Qui si cela il nocciolo della questione nonché la sfida con cui la NATO si trova a dover fare i conti nella realtà: «Mentre l’Alleanza atlantica fu originariamente creata per difendere l’Europa occidentale e l’America del Nord, i suoi leader avevano invece interessi e doveri a livello globale». Adesso, pertanto, gli altri Paesi alleati degli USA non erano soltanto obbligati a rimpiazzare i soldati a stelle e strisce nei Balcani con i propri, ma dovevano anche mettere in campo le proprie risorse e l’arsenale militare a loro disposizione per aiutare gli Stati Uniti in questa e nelle future campagne di conquista.

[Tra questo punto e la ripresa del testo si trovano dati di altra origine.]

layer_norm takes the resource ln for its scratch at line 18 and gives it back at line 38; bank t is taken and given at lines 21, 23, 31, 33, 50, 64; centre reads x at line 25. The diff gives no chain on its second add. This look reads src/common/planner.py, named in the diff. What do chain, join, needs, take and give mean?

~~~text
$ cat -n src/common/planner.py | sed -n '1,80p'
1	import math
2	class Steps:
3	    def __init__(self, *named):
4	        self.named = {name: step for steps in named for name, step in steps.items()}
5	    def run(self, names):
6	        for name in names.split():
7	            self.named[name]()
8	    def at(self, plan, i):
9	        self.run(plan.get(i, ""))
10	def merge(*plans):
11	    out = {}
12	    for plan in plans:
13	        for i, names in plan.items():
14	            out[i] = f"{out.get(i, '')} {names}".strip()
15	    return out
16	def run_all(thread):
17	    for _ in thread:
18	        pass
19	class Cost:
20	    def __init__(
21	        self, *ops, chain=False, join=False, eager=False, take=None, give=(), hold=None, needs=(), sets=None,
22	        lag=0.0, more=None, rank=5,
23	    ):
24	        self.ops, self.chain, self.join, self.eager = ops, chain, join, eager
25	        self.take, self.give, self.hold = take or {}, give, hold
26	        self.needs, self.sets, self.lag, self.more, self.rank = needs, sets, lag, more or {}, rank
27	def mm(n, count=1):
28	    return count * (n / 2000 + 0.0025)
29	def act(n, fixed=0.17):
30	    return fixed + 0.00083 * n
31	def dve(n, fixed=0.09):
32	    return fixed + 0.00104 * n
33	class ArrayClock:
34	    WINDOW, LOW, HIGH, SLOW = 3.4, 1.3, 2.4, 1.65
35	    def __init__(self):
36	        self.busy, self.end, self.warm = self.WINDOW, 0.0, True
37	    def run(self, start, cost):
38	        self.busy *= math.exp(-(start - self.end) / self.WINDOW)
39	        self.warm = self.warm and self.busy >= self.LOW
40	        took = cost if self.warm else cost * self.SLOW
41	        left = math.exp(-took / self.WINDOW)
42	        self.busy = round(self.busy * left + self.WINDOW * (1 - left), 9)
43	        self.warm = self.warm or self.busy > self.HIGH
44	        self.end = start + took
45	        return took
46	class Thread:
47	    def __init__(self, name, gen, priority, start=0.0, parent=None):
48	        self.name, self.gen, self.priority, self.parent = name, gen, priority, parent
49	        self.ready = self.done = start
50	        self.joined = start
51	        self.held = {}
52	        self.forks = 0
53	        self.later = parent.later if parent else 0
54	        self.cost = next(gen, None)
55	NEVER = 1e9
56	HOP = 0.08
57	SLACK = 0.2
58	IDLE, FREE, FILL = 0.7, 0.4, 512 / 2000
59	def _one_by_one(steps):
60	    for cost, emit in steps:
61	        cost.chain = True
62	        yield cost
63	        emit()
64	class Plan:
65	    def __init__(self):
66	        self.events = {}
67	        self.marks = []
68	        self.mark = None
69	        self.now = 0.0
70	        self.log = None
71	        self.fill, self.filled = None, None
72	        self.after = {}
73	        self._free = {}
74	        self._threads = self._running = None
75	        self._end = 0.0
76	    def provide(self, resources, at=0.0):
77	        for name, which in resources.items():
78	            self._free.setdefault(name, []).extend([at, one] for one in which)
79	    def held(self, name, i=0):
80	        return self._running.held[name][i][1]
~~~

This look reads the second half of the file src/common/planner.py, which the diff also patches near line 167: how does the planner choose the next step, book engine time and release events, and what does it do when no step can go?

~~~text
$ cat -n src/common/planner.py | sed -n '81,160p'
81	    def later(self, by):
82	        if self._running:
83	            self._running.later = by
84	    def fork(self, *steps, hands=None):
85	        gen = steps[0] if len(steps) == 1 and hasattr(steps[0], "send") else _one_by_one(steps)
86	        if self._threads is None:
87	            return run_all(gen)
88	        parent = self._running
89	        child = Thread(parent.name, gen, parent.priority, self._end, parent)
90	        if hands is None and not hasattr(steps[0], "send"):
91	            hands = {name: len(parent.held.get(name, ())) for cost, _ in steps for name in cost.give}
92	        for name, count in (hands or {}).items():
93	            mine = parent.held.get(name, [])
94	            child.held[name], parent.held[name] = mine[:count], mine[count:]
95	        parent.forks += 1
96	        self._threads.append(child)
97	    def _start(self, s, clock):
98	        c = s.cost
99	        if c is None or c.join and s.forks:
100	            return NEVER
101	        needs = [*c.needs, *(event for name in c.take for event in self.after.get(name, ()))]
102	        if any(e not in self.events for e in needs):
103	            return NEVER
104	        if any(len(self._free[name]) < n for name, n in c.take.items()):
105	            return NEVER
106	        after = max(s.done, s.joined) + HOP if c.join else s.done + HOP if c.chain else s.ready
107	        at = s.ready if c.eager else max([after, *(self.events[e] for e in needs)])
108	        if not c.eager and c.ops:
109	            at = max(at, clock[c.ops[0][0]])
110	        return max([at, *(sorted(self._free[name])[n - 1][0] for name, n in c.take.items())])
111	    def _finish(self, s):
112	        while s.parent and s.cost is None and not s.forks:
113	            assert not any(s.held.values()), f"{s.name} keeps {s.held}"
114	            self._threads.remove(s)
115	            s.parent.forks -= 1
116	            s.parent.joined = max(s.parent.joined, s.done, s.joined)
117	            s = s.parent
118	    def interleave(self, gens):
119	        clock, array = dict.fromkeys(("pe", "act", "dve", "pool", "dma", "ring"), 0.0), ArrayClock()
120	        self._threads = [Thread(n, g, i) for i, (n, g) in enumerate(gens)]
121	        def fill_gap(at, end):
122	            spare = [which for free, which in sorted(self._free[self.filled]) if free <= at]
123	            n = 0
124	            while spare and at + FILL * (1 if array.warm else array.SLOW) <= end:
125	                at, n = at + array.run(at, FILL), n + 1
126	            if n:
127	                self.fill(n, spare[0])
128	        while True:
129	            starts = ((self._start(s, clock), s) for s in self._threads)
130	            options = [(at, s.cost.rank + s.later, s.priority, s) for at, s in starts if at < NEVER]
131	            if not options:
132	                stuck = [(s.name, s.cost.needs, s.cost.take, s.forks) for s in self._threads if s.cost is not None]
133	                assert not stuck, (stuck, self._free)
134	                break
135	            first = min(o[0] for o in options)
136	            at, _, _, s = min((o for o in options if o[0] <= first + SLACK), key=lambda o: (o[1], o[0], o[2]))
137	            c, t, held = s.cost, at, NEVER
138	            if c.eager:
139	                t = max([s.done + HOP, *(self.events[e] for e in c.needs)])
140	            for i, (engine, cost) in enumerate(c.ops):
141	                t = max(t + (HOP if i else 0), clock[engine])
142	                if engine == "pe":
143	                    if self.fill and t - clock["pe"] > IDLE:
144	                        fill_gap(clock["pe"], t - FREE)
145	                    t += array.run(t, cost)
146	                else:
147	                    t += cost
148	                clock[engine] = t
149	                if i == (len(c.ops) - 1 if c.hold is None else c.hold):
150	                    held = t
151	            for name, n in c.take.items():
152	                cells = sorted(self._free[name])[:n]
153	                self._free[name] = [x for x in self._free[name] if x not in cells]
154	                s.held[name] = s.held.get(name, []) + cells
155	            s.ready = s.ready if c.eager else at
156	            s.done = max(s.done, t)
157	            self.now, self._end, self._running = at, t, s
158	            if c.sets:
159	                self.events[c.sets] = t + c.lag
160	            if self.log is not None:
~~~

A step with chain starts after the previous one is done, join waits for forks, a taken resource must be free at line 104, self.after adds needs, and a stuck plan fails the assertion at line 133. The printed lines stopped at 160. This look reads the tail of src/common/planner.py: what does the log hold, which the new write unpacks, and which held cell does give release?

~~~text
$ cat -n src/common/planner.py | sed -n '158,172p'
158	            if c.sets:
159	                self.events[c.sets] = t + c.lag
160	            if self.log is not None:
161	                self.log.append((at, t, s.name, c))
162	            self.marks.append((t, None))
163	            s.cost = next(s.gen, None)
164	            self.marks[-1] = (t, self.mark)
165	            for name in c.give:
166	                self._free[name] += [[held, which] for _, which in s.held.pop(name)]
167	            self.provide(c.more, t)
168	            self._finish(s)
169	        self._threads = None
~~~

Ciò sarebbe diventato del tutto evidente quando Washington aprì nel 2003 un nuovo fronte di guerra in Iraq e gli alleati della NATO subirono pressioni ancora maggiori per aumentare la loro presenza in Afghanistan.

Il ruolo della NATO in Afghanistan era meno pronunciato all’inizio del suo dispiegamento nel 2001 e nel 2002. L’Organizzazione si sarebbe posta alla guida dell’ISAF sotto la supervisione statunitense. L’ISAF venne originariamente creata dal Consiglio di Sicurezza delle Nazioni Unite in data 20 dicembre 2001 come contingente internazionale per aiutare l’Afghanistan, ma lo strapotere esercitato al suo interno dai Paesi euroatlantici la rese di fatto una forza NATO.

Il suo mandato dapprima riguardava solamente la capitale afgana Kabul e i sobborghi nelle sue immediate vicinanze; il quadro sarebbe però mutato nel momento in cui gli Stati Uniti avessero rivolto la loro attenzione altrove, lasciando che gli alleati assumessero le missioni di combattimento in Afghanistan al posto loro. Una volta accaduto ciò il ruolo dell’ISAF e di conseguenza quello della NATO in Afghanistan divennero di gran lunga più chiari e gli Stati Uniti allora decisero di dirottare gran parte delle proprie risorse belliche in Iraq, nel 2003. In diretta correlazione con l’invasione angloamericana dell’Iraq, l’11 agosto 2003 il comando dell’ISAF venne ufficialmente assunto dalla NATO.